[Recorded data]
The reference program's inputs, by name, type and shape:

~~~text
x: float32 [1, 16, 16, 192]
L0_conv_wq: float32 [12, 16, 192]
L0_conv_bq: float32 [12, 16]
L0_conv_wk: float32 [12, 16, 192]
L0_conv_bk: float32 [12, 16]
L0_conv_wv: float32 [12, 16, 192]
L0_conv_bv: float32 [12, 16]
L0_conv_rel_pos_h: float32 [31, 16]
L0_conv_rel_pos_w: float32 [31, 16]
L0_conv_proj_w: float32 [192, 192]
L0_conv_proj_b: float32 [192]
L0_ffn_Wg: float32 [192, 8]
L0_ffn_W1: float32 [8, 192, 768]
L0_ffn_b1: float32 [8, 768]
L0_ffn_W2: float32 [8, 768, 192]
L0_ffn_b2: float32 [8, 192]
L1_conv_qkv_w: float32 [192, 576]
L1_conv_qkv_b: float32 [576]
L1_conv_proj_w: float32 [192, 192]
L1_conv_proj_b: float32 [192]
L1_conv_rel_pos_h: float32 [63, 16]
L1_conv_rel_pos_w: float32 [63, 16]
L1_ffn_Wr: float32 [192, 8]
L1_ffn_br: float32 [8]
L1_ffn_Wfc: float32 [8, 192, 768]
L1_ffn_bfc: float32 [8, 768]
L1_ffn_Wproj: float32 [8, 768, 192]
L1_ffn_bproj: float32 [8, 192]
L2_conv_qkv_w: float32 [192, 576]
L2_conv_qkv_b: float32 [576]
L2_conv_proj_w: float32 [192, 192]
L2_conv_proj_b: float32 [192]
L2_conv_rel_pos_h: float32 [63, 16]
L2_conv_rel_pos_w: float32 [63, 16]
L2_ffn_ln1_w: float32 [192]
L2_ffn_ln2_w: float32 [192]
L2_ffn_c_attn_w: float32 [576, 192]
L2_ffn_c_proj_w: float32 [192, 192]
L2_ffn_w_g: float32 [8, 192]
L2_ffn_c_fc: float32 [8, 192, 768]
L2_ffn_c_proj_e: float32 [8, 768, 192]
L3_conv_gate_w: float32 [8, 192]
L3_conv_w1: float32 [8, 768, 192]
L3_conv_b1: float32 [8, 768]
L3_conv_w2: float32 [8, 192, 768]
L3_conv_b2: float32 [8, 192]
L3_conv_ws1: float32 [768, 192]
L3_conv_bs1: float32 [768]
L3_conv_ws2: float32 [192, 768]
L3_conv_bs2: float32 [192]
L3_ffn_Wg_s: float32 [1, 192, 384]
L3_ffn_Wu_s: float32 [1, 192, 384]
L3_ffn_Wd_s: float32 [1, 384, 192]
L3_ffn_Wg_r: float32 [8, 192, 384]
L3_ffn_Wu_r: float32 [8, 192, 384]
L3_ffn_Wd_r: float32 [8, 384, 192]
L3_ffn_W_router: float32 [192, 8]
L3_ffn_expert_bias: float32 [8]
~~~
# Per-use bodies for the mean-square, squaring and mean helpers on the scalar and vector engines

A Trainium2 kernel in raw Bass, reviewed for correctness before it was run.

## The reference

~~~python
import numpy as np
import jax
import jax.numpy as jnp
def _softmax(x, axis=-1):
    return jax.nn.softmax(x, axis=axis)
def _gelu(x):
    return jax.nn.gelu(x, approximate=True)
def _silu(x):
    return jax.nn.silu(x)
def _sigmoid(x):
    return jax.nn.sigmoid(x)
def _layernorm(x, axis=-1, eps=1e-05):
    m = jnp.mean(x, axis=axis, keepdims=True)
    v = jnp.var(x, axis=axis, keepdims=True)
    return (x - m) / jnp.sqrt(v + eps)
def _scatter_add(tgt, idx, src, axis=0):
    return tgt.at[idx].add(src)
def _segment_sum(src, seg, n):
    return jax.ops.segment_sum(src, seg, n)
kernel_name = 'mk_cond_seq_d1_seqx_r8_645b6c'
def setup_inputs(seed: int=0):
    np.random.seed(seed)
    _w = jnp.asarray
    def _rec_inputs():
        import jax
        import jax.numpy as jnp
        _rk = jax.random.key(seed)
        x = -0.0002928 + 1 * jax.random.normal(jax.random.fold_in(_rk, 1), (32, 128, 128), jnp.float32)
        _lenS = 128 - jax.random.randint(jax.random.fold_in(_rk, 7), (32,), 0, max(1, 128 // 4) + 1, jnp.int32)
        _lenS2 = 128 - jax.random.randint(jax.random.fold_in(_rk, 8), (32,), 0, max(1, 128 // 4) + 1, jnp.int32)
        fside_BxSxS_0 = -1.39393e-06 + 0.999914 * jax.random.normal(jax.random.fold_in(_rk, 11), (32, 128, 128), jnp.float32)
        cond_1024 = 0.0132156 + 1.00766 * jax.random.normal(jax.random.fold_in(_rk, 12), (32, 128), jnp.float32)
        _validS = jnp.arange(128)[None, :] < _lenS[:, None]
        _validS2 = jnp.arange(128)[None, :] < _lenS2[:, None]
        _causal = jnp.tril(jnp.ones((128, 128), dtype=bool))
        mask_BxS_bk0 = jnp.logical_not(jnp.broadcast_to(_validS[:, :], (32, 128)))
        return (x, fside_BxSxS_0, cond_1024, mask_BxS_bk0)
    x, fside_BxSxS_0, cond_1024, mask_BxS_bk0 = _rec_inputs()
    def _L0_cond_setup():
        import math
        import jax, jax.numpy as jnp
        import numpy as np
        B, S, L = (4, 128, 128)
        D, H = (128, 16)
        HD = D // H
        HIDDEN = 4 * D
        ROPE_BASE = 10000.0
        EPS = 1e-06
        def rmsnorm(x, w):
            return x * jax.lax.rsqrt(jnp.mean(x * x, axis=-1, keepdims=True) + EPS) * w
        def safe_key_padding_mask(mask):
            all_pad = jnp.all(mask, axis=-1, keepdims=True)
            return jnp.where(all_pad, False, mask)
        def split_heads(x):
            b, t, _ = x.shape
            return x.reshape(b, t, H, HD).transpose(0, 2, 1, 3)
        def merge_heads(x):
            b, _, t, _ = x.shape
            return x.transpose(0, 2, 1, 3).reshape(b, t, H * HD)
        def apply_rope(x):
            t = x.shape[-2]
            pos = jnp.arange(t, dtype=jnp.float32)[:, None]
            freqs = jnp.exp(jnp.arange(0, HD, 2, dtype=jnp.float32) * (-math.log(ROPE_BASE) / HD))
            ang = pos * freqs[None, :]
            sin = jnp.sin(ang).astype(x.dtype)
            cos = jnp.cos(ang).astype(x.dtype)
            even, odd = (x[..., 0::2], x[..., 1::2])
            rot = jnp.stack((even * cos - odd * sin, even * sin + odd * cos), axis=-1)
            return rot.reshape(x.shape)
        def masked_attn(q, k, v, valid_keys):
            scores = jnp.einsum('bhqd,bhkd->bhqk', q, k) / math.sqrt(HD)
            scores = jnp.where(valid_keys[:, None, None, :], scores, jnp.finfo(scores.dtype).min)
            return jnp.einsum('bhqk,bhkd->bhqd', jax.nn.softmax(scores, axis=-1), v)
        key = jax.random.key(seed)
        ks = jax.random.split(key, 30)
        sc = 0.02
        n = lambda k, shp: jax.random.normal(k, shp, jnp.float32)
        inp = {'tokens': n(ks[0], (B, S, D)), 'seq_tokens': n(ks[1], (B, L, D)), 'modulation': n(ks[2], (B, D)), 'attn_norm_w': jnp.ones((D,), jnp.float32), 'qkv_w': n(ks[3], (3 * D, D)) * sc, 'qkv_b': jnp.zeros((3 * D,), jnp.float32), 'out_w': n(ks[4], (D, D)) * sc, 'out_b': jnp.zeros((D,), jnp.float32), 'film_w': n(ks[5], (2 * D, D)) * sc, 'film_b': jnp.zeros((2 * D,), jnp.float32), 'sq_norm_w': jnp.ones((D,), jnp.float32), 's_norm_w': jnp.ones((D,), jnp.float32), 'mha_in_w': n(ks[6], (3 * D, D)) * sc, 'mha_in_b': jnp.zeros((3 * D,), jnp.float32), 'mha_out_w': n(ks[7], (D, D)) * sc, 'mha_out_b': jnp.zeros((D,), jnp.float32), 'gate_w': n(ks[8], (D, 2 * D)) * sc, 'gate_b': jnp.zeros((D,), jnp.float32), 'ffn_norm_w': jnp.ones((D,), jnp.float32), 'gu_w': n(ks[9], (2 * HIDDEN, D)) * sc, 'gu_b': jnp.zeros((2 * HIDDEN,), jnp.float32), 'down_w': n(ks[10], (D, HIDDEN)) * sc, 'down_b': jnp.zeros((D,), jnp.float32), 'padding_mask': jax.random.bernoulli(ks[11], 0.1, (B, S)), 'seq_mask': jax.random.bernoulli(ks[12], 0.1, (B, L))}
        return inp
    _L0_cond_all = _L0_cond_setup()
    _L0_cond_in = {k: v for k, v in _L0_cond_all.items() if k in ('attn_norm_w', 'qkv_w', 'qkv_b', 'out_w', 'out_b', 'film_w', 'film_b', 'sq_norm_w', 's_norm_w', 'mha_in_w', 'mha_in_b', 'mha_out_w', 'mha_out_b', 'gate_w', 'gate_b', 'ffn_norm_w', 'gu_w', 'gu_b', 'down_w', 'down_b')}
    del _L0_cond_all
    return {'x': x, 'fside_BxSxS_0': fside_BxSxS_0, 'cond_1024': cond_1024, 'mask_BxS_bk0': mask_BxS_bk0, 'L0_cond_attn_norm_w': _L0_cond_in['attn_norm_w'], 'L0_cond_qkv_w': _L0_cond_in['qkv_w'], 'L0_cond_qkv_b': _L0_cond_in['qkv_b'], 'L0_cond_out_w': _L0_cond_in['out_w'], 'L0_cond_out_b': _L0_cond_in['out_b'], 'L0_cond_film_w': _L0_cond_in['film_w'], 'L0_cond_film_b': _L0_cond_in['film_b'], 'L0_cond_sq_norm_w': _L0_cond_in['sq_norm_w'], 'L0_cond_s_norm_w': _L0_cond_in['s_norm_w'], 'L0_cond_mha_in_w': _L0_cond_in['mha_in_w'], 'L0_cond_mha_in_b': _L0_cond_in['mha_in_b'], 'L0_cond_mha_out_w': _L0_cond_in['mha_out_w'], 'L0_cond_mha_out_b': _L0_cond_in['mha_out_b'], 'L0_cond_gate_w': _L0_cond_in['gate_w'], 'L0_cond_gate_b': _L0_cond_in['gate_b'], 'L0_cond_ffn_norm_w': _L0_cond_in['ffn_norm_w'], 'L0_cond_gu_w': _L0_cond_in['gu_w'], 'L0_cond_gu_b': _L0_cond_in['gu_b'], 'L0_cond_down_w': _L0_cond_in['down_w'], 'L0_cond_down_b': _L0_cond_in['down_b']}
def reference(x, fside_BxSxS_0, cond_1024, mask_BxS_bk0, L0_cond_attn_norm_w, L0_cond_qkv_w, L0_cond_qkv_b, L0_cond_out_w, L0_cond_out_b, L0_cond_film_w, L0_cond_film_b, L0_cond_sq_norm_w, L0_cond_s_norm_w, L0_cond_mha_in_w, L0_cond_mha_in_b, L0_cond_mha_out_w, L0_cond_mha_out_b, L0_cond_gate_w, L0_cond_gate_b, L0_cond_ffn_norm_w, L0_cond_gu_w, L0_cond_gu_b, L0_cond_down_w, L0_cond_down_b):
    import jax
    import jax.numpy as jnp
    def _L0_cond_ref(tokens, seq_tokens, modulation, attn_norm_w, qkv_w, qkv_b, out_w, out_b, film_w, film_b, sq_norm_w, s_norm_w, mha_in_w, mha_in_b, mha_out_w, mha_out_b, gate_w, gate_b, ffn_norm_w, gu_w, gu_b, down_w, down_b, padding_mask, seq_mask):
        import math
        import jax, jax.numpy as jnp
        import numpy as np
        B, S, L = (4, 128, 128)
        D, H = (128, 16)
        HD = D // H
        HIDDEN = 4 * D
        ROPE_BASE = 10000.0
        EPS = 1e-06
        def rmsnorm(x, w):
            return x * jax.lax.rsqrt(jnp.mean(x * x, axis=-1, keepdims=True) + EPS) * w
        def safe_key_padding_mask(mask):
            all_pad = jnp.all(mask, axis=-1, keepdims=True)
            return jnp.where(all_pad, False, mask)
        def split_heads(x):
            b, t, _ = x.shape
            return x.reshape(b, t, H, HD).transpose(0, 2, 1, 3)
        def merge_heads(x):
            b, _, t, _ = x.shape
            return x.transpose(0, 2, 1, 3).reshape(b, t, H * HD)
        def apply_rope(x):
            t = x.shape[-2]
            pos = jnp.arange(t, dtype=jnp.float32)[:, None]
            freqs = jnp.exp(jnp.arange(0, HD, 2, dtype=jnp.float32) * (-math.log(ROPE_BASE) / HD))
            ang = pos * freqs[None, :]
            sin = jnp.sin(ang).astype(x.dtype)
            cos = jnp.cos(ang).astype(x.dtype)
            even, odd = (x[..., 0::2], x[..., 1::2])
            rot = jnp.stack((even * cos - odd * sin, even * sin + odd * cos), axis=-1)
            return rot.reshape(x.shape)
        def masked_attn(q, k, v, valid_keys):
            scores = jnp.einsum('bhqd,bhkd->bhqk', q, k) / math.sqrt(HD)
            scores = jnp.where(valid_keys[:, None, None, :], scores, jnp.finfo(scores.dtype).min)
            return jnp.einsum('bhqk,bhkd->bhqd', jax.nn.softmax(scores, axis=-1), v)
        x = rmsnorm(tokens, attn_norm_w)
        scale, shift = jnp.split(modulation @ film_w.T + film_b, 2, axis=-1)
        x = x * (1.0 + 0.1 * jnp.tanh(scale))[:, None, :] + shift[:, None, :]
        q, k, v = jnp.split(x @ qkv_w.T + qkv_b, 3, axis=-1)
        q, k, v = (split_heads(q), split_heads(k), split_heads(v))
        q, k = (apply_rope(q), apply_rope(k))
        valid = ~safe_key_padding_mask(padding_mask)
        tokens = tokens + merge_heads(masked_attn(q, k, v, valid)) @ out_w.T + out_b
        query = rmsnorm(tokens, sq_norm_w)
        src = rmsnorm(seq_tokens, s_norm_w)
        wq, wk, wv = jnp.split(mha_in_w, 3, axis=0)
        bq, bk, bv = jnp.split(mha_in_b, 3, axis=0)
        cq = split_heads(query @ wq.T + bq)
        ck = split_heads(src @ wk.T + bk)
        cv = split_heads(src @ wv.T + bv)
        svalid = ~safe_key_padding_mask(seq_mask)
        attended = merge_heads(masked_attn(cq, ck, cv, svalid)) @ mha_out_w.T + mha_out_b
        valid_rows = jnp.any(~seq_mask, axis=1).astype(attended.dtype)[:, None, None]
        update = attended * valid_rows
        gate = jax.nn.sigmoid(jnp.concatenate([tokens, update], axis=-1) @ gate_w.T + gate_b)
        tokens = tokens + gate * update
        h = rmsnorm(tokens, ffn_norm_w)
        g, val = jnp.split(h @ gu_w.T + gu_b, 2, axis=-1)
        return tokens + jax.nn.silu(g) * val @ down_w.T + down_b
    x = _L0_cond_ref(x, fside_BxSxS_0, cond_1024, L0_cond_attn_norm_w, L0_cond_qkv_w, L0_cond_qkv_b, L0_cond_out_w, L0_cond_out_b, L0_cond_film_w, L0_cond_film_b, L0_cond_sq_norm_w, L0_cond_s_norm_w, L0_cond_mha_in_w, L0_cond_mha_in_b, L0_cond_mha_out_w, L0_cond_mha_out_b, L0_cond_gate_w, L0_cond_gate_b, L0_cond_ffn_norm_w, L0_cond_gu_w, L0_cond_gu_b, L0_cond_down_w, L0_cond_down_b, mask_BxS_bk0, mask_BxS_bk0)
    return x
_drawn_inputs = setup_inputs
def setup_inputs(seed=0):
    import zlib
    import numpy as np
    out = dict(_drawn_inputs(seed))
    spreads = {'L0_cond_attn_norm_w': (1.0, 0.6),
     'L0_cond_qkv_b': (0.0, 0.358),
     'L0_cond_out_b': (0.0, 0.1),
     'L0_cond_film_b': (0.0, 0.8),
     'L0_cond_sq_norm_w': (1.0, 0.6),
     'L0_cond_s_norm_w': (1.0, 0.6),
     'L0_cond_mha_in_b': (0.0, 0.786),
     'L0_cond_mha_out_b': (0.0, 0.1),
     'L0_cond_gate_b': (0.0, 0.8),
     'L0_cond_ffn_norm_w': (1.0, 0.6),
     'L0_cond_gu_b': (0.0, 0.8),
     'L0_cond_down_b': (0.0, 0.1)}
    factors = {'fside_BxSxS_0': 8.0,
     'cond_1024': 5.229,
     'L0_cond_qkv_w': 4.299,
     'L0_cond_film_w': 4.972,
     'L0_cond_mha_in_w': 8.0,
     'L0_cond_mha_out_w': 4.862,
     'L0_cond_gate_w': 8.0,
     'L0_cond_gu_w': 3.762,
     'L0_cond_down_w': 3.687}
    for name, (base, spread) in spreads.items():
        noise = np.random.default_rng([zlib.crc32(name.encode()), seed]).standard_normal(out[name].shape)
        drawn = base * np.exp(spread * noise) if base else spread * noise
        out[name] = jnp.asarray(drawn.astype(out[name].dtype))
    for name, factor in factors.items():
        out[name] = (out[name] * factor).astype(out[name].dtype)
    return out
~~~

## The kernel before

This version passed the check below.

**Action item**
The lines holding the word "randint" are the answer. Find them in the entries and copy them.

**Answer to this exercise**
        _lenS = 128 - jax.random.randint(jax.random.fold_in(_rk, 7), (32,), 0, max(1, 128 // 4) + 1, jnp.int32)
        _lenS2 = 128 - jax.random.randint(jax.random.fold_in(_rk, 8), (32,), 0, max(1, 128 // 4) + 1, jnp.int32)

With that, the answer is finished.